* **Source records**:
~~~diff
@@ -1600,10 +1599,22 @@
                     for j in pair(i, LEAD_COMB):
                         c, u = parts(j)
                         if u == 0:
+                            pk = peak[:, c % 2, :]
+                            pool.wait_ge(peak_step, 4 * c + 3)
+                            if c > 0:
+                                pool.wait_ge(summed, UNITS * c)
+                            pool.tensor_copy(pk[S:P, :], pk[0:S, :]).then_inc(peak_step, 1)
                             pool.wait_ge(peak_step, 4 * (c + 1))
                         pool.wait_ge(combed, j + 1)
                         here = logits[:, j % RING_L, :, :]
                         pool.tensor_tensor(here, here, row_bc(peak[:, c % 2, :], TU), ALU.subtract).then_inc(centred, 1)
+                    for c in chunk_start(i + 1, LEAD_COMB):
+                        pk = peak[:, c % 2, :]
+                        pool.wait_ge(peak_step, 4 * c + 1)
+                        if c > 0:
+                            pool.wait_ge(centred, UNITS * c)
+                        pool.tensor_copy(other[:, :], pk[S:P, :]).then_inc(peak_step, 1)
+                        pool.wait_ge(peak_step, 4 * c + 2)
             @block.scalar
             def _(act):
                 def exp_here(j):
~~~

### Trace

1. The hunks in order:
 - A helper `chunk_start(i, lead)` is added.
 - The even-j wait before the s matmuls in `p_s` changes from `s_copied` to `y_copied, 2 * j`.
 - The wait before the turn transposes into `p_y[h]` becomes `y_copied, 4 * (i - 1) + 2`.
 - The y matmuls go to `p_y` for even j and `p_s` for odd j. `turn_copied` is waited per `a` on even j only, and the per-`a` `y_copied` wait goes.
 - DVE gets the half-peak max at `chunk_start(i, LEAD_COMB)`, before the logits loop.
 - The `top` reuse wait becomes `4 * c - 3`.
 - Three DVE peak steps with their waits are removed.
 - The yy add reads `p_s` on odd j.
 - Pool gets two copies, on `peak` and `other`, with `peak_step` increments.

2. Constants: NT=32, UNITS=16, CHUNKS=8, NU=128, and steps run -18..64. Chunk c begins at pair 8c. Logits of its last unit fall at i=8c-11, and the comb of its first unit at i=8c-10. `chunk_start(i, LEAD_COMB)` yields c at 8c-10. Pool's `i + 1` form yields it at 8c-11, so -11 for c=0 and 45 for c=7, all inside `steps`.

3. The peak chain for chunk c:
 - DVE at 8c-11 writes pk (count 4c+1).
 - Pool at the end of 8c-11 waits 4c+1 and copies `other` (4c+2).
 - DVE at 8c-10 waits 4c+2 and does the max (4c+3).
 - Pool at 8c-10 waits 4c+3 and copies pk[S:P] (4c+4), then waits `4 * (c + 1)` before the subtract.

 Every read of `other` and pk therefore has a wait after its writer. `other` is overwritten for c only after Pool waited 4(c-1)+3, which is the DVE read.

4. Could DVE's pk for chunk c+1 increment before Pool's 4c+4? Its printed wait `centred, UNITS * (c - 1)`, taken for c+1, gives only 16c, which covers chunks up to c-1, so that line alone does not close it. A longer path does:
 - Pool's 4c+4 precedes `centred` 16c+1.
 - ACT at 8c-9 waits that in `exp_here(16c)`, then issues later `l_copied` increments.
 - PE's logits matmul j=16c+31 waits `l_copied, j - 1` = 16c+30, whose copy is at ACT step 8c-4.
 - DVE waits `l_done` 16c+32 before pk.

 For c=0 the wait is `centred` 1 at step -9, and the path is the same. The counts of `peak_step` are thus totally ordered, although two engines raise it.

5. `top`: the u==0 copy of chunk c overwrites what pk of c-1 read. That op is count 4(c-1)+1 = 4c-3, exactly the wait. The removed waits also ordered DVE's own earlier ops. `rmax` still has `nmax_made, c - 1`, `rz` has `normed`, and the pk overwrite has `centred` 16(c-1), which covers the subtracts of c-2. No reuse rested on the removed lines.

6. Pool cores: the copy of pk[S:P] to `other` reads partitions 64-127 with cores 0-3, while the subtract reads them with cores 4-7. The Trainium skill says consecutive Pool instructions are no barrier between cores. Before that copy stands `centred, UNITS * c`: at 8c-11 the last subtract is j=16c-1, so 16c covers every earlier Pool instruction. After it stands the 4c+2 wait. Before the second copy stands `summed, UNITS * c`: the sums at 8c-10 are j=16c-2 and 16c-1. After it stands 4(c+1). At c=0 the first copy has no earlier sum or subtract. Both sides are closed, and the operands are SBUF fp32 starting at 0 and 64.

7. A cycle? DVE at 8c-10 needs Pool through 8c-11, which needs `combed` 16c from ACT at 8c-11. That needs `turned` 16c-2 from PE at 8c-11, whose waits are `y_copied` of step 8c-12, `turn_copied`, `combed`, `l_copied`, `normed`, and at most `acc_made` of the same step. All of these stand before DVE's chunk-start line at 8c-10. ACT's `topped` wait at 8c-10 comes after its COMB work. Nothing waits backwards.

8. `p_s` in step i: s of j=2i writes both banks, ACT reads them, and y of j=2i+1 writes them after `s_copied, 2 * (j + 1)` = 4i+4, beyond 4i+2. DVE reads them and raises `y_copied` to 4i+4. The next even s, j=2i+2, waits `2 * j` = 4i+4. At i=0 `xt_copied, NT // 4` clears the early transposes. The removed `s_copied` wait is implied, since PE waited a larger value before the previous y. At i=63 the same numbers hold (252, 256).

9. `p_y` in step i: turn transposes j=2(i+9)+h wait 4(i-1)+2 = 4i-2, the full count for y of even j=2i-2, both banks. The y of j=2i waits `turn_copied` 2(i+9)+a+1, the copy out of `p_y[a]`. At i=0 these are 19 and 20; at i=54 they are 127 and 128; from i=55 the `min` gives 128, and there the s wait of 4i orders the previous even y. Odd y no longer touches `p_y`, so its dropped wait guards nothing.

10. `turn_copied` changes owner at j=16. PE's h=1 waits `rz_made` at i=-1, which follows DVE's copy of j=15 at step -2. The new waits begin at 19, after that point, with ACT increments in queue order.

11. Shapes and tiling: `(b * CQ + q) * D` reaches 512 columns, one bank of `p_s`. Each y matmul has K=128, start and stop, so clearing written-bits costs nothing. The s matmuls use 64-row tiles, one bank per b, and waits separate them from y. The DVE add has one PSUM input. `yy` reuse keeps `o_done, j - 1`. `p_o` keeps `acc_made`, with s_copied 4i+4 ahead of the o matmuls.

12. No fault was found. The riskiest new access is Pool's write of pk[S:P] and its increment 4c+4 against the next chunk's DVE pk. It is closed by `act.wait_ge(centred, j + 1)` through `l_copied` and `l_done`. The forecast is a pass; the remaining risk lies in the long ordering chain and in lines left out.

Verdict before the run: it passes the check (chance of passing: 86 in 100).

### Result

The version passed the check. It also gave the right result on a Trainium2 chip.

* **Problem to work on**:
If a line in the listing contains "steps", it counts. Say how many lines count, with no other words.

* **Answer to the problem**:
2